Note that line breaks can be used before a for or if keyword in a list comprehension.

Dictionaries (dicts)

Although single character abbreviations of attribute values (e.g., 'x') allow for more compact data files, they are not as easy to understand by human readers as the longer attribute value descriptions (e.g., 'convex').

A Python dictionary (or dict) is an unordered, comma-delimited collection of key: value pairs, serving a siimilar function as a hash table or hashmap in other programming languages.

We could create a dictionary for the cap-type attribute values shown above:

bell=b, conical=c, convex=x, flat=f, knobbed=k, sunken=s

Since we will want to look up the value using the abbreviation (which is the representation of the value stored in the file), we will use the abbreviations as keys and the descriptions as values.

A Python dictionary can be created by specifying all key: value pairs (with colons separating each key and value), or by adding them iteratively. We will show the first method in the cell below, and use the second method in a subsequent cell.

Note that a value in a Python dictionary (dict) can be accessed by specifying its key using the general form dict[key] (or dict.get(key, [default]), which allows the specification of a default value to use if key is not in dict).

In [76]:
attribute_values_cap_type = {'b': 'bell', 
                             'c': 'conical', 
                             'x': 'convex', 
                             'f': 'flat', 
                             'k': 'knobbed', 
                             's': 'sunken'}

attribute_value_abbrev = 'x'
print(attribute_value_abbrev, '=', attribute_values_cap_type[attribute_value_abbrev])
x = convex

A Python dictionary is an iterable container, so we can iterate over the keys in a dictionary using a for loop.

Note that since a dictionary is an unordered collection, the sequence of abbreviations and associated values is not guaranteed to appear in any particular order.

In [77]:
for attribute_value_abbrev in attribute_values_cap_type:
    print(attribute_value_abbrev, '=', attribute_values_cap_type[attribute_value_abbrev])
c = conical
b = bell
f = flat
k = knobbed
s = sunken
x = convex

Python supports dictionary comprehensions, which have a similar form as the list comprehensions described above, except that both a key and a value have to be specified for each iteration.

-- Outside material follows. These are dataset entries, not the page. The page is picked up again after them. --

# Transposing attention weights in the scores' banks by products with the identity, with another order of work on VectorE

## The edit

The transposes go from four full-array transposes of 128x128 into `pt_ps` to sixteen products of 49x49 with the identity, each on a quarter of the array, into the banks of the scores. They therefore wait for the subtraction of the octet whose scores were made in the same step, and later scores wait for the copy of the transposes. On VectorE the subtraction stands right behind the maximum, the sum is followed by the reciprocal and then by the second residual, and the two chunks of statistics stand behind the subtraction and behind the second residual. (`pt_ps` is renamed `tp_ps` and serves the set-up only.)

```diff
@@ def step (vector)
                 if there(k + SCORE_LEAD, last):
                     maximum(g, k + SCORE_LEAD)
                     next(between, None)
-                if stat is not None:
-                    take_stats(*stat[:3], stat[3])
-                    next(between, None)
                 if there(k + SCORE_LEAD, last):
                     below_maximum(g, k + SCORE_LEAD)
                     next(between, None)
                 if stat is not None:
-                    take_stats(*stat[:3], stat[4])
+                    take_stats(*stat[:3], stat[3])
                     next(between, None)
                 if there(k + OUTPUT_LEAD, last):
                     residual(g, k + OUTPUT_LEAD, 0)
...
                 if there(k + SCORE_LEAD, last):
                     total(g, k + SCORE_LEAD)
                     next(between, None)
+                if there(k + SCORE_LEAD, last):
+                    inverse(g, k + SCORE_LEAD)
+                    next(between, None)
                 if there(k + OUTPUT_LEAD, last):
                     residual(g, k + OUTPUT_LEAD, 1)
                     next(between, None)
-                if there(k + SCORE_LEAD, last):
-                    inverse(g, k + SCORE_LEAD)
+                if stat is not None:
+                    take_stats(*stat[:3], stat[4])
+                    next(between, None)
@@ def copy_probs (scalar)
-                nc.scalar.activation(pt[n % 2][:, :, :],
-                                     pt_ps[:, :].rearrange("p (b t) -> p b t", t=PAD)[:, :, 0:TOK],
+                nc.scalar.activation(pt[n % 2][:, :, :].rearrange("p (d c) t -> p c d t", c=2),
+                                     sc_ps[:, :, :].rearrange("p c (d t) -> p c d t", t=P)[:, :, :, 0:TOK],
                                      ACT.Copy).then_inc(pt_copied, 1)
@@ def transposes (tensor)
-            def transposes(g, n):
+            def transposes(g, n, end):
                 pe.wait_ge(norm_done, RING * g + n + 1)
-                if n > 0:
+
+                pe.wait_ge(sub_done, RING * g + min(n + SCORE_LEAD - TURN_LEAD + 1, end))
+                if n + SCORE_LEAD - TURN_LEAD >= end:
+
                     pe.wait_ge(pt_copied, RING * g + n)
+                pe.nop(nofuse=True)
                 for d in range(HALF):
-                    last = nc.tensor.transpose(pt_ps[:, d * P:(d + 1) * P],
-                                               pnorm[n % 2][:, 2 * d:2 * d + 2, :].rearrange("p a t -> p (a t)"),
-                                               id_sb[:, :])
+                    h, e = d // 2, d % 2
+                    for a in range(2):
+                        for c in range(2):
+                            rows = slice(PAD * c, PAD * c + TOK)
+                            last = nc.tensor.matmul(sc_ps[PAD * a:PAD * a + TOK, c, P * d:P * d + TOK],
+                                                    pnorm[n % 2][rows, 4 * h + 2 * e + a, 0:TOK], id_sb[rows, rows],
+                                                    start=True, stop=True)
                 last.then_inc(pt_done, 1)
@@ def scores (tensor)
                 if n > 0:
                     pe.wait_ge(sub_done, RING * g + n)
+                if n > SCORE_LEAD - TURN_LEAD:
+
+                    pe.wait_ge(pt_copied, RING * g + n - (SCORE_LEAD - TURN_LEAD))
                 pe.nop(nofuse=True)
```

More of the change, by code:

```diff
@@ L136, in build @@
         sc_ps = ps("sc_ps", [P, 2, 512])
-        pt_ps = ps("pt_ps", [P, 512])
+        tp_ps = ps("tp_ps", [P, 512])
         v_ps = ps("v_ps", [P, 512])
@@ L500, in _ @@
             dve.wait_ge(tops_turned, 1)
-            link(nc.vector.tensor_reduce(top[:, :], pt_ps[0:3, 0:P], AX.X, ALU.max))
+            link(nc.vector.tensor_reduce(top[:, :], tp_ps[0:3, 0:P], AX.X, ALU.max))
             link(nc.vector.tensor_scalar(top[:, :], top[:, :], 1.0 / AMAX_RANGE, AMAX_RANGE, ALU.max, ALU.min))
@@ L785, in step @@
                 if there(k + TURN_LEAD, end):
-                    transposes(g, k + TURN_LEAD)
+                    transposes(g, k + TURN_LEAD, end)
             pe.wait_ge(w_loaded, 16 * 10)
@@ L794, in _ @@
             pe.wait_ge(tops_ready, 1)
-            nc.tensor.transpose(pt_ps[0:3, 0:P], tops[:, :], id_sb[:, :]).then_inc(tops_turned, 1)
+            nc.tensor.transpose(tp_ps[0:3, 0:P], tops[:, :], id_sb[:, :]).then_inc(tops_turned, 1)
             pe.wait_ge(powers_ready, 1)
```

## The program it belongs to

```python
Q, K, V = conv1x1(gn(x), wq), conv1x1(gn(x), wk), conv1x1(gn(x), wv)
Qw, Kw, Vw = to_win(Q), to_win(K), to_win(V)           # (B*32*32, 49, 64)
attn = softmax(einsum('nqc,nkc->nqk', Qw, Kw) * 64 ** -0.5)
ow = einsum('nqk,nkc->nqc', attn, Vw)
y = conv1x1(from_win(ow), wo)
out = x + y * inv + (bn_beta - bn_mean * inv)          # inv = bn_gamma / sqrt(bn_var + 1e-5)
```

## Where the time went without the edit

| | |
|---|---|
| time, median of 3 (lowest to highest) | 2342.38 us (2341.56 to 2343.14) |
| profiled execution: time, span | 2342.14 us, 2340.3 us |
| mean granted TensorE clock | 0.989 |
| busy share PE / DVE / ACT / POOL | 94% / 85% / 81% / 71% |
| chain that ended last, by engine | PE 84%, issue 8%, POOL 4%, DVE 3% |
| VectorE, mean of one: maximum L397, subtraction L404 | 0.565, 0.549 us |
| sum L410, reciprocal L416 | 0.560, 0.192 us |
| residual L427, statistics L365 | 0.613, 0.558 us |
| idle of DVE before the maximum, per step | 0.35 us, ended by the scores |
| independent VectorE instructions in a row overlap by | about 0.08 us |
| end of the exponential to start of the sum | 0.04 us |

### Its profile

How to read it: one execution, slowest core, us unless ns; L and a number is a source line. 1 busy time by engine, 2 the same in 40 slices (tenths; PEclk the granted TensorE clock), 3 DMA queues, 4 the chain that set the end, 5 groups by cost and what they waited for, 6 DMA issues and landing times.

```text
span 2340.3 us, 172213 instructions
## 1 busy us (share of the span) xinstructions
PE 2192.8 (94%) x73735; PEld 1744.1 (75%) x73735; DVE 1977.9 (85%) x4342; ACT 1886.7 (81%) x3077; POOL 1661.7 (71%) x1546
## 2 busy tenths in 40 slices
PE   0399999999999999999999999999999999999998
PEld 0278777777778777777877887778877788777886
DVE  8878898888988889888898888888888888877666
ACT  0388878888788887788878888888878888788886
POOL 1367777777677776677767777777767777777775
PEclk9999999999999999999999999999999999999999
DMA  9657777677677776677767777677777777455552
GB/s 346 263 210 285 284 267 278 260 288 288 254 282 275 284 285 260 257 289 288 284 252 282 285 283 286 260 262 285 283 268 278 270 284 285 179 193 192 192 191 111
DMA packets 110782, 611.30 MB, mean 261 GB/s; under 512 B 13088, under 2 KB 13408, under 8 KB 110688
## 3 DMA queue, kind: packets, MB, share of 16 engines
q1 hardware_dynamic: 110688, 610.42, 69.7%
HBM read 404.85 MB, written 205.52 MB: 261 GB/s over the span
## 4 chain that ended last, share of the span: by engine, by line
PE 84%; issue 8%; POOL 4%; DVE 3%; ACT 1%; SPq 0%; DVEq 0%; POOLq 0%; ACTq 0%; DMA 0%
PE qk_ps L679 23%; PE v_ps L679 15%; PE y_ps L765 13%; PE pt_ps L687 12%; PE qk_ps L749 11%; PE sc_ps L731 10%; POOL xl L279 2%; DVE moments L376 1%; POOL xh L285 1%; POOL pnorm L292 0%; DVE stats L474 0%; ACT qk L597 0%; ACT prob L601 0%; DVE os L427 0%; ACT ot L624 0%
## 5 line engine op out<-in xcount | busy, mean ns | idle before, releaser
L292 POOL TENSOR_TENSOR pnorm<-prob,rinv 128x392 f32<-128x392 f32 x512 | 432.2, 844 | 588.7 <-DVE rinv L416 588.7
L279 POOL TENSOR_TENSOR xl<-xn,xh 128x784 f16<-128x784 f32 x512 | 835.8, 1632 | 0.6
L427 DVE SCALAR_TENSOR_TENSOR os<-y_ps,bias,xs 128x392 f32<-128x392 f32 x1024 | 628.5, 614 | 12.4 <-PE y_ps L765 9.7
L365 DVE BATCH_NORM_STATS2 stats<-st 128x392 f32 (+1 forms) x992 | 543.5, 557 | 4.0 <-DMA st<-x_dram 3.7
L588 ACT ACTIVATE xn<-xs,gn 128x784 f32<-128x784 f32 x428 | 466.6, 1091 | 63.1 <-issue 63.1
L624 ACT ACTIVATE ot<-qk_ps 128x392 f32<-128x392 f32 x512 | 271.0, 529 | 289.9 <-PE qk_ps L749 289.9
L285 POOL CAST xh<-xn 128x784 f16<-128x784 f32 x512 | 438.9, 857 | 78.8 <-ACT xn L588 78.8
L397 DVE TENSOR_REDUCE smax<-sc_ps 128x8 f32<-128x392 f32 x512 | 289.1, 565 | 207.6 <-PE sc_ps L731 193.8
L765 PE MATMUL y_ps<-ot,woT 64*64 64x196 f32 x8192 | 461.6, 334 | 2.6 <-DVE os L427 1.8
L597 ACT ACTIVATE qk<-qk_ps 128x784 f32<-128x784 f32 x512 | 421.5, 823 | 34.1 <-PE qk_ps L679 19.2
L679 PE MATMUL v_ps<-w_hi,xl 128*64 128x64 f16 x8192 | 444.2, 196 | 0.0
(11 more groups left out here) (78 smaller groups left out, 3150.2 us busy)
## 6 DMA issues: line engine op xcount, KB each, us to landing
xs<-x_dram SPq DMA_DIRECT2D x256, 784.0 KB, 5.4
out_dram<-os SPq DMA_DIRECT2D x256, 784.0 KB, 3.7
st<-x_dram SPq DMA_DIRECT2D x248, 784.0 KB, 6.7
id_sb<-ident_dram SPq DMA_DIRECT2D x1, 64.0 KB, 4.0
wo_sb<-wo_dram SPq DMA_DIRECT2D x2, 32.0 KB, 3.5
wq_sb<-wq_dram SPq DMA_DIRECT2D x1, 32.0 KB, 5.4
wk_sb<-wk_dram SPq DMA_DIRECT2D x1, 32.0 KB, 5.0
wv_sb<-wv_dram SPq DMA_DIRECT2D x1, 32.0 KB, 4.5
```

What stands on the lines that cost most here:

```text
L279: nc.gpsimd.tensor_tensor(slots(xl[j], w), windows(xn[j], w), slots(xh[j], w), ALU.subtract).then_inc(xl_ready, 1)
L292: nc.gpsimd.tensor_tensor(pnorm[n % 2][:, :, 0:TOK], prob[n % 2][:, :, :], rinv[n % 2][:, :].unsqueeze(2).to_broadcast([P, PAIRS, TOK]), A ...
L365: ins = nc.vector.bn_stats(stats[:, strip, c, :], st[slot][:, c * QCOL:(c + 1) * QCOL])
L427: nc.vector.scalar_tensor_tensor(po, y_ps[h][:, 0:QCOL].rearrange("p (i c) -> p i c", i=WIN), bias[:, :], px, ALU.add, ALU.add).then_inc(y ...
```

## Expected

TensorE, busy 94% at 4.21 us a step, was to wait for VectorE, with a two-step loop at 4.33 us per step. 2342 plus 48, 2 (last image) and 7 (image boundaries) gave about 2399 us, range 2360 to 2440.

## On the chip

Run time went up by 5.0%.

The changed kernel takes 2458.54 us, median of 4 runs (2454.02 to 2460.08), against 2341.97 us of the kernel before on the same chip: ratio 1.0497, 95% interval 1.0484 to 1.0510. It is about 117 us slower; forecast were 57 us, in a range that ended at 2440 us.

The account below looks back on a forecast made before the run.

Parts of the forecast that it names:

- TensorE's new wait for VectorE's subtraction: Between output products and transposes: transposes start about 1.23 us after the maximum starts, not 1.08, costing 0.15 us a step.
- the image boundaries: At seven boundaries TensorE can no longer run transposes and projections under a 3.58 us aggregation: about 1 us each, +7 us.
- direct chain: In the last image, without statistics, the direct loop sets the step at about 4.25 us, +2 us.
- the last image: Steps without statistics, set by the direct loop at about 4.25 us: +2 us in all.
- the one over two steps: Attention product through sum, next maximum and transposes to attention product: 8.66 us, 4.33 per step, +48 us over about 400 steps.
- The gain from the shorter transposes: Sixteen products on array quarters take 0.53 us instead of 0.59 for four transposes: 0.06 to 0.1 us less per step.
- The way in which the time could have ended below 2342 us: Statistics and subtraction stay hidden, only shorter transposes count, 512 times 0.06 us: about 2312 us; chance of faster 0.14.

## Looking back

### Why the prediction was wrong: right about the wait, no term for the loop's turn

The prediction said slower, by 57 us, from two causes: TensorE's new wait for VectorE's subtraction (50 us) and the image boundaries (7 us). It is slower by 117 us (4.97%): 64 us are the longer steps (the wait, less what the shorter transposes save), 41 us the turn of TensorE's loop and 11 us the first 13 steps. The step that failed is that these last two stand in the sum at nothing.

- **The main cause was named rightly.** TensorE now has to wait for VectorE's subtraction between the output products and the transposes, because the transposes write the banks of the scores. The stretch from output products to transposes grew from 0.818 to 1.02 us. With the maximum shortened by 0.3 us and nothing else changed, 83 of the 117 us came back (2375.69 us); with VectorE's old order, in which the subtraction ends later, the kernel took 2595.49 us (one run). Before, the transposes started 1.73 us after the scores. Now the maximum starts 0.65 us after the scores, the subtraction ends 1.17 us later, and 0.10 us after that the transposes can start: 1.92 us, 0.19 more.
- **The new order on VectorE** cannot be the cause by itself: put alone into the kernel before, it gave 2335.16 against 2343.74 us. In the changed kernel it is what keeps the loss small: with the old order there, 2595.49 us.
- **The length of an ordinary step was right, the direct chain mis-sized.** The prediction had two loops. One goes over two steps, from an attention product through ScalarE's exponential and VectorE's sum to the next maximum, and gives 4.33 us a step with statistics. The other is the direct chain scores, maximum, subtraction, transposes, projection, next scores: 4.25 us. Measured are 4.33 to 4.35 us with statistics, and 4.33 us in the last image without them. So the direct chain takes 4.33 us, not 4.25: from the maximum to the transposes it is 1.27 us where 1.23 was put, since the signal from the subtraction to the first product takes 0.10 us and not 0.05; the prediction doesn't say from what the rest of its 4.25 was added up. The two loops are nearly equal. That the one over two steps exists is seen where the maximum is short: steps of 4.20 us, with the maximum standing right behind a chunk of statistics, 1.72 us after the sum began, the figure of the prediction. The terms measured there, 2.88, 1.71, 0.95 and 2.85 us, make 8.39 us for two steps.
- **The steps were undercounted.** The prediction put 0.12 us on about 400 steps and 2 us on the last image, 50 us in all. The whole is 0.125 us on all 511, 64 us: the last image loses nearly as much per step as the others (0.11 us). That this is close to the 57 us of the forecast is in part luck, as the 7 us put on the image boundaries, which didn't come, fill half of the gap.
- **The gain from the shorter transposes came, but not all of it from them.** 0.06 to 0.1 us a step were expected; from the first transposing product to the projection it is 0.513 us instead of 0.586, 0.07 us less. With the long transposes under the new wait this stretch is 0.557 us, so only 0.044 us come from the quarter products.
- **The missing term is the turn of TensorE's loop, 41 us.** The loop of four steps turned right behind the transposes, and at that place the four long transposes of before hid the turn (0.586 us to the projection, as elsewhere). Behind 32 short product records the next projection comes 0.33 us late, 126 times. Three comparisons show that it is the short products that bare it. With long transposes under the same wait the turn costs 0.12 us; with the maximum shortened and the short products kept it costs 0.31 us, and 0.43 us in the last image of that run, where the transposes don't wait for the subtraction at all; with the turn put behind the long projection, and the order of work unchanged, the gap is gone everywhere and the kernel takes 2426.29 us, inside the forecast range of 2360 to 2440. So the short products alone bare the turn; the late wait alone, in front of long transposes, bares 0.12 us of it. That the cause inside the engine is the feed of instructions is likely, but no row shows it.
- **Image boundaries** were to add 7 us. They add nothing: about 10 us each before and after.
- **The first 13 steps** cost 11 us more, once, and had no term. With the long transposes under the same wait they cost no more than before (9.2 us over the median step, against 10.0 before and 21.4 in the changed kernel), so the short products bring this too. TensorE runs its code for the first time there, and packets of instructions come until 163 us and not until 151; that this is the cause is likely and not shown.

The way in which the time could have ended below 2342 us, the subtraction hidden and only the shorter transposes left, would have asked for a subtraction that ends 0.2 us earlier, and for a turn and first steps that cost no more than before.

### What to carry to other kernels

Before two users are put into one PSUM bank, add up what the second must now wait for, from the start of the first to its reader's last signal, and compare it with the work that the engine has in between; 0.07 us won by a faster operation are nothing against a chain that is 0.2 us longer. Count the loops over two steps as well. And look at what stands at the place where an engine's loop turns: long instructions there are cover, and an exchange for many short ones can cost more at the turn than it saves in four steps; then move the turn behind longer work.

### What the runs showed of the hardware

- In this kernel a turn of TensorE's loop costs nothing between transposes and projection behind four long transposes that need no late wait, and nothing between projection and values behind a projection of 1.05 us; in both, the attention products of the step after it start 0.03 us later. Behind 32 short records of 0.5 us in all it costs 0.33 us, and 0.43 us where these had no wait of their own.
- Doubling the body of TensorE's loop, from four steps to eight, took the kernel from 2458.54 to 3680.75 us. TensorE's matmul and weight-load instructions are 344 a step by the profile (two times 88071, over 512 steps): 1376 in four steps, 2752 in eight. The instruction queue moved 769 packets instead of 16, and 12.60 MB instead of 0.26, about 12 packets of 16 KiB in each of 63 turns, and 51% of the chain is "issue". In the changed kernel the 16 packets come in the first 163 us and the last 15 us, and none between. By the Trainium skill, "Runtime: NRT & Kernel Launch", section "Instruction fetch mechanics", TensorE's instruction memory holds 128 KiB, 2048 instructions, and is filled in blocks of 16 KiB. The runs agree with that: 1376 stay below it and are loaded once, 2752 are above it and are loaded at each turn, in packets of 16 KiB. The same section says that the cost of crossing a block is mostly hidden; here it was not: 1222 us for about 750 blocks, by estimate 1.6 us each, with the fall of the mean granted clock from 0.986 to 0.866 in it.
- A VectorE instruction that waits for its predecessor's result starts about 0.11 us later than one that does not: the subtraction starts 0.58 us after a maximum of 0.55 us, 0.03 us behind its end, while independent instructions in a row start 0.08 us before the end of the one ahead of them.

For example, if we provisionally omit the 'convex' cap-type (whose abbreviation is the last letter rather than first letter in the attribute name), we could construct a dictionary of abbreviations and descriptions using the following expression.

In [78]:
attribute_values_cap_type_2 = {x[0]: x 
                               for x in ['bell', 'conical', 'flat', 'knobbed', 'sunken']}
{'s': 'sunken', 'c': 'conical', 'b': 'bell', 'k': 'knobbed', 'f': 'flat'}
In [79]:
attribute_values_cap_type_2 = [[x[0], x ]
                               for x in ['bell', 'conical', 'flat', 'knobbed', 'sunken']]
[['b', 'bell'], ['c', 'conical'], ['f', 'flat'], ['k', 'knobbed'], ['s', 'sunken']]

While it's useful to have a dictionary of values for the cap-type attribute, it would be even more useful to have a dictionary of values for every attribute. Earlier, we created a list of attribute_names; we will now expand this to create a list of attribute_values wherein each list element is a dictionary.

Rather than explicitly type in each dictionary entry in the Python interpreter, we'll define a function to read a file containing the list of attribute names, values and value abbreviations in the format shown above:

  • class: edible=e, poisonous=p
  • cap-shape: bell=b, conical=c, convex=x, flat=f, knobbed=k, sunken=s
  • cap-surface: fibrous=f, grooves=g, scaly=y, smooth=s
  • ...

We can make calls to shell commands from a Python cell by using the bang (exclamation point). [There are a large number of cell magics that extend the capability of IPython Notebooks (which we will not explore further in this notebook.]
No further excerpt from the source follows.